> [EXTRACTED RECORDS]:
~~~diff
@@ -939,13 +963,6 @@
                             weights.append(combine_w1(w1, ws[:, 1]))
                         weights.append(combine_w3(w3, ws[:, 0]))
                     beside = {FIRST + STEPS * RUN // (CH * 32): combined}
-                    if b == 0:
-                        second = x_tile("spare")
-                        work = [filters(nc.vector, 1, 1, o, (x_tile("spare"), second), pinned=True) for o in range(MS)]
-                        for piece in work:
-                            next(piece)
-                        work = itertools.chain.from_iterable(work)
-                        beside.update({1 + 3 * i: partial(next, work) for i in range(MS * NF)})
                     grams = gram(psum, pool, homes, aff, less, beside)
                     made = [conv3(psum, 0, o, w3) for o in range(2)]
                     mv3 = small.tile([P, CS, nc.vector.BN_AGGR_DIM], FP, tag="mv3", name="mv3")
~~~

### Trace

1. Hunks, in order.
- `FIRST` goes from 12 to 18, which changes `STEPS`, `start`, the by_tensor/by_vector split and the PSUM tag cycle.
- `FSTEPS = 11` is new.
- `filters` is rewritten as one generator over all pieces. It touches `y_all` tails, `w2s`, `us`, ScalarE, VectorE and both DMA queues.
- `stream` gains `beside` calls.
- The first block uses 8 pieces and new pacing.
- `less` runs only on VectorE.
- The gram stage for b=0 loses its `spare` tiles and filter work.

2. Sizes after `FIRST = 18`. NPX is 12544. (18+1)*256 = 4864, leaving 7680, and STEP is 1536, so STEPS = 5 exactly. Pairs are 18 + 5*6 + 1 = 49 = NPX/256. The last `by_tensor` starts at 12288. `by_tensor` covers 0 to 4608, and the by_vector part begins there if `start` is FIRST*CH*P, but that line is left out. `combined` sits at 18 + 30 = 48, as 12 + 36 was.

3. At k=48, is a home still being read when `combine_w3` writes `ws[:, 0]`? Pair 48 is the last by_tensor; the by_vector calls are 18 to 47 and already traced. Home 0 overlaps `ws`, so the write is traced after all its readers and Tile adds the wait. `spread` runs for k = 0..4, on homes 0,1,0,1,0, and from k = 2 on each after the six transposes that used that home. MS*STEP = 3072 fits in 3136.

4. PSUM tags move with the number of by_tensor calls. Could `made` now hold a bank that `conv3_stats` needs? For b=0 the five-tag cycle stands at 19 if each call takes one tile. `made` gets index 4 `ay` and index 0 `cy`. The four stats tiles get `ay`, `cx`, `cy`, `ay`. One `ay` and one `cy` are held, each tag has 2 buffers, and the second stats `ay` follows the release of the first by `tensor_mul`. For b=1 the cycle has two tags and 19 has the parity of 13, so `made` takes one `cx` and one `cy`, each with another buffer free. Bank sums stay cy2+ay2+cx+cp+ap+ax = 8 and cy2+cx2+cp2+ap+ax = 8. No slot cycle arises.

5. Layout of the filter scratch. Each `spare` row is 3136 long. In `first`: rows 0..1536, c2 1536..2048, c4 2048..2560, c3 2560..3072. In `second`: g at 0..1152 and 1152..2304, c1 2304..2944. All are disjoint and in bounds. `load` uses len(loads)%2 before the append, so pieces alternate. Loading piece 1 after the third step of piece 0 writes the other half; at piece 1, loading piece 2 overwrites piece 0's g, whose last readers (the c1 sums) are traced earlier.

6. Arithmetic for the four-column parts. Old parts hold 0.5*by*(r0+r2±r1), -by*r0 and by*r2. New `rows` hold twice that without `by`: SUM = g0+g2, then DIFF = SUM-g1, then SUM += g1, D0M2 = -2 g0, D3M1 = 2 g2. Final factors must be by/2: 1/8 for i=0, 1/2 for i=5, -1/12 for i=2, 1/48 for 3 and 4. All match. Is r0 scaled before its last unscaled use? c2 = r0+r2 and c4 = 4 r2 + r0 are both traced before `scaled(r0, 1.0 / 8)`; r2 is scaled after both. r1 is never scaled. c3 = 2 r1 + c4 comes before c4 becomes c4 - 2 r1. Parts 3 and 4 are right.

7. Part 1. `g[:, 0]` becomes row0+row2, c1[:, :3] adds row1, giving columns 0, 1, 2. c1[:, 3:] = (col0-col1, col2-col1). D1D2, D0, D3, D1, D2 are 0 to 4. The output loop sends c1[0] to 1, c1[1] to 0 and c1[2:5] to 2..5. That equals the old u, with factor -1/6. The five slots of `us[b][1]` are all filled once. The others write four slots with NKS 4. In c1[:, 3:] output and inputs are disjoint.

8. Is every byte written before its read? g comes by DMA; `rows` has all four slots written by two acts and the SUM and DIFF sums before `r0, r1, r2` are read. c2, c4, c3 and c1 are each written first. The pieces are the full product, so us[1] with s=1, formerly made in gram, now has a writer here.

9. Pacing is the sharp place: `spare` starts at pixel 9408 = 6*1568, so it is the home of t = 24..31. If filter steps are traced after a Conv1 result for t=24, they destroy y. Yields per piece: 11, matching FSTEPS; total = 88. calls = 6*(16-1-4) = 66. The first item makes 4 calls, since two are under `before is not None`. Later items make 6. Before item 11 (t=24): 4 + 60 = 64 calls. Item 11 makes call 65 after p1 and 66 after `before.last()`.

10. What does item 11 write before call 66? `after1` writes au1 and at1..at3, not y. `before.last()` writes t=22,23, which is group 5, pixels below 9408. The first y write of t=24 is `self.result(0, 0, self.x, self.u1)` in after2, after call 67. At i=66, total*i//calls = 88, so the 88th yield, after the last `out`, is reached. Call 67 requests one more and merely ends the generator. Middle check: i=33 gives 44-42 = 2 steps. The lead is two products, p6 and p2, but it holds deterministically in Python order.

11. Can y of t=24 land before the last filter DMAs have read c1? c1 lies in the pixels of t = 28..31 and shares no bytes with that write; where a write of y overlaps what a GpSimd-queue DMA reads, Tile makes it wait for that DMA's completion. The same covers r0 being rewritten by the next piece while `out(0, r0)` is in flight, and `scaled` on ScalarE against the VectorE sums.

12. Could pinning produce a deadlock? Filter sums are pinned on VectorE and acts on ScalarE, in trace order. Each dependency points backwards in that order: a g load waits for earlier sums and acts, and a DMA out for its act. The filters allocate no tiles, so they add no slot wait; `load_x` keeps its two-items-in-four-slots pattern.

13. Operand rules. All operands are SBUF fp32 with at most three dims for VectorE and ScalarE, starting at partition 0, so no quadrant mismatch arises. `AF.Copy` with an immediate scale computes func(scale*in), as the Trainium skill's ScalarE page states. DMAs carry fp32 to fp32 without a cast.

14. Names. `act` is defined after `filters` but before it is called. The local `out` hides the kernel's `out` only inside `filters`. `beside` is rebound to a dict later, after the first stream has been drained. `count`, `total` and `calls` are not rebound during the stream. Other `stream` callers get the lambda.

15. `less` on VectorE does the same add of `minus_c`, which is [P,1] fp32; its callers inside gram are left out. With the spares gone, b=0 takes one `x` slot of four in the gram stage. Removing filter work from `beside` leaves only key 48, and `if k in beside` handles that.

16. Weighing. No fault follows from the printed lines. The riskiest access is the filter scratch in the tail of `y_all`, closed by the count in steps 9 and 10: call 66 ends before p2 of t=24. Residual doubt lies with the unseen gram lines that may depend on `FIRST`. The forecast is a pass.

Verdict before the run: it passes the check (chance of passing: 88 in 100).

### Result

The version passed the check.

> [EXERCISE]: If a line of the data contains "cycle", copy it out.

> [ANSWER TO THE PROBLEM]:
- `FIRST` goes from 12 to 18, which changes `STEPS`, `start`, the by_tensor/by_vector split and the PSUM tag cycle.
4. PSUM tags move with the number of by_tensor calls. Could `made` now hold a bank that `conv3_stats` needs? For b=0 the five-tag cycle stands at 19 if each call takes one tile. `made` gets index 4 `ay` and index 0 `cy`. The four stats tiles get `ay`, `cx`, `cy`, `ay`. One `ay` and one `cy` are held, each tag has 2 buffers, and the second stats `ay` follows the release of the first by `tensor_mul`. For b=1 the cycle has two tags and 19 has the parity of 13, so `made` takes one `cx` and one `cy`, each with another buffer free. Bank sums stay cy2+ay2+cx+cp+ap+ax = 8 and cy2+cx2+cp2+ap+ax = 8. No slot cycle arises.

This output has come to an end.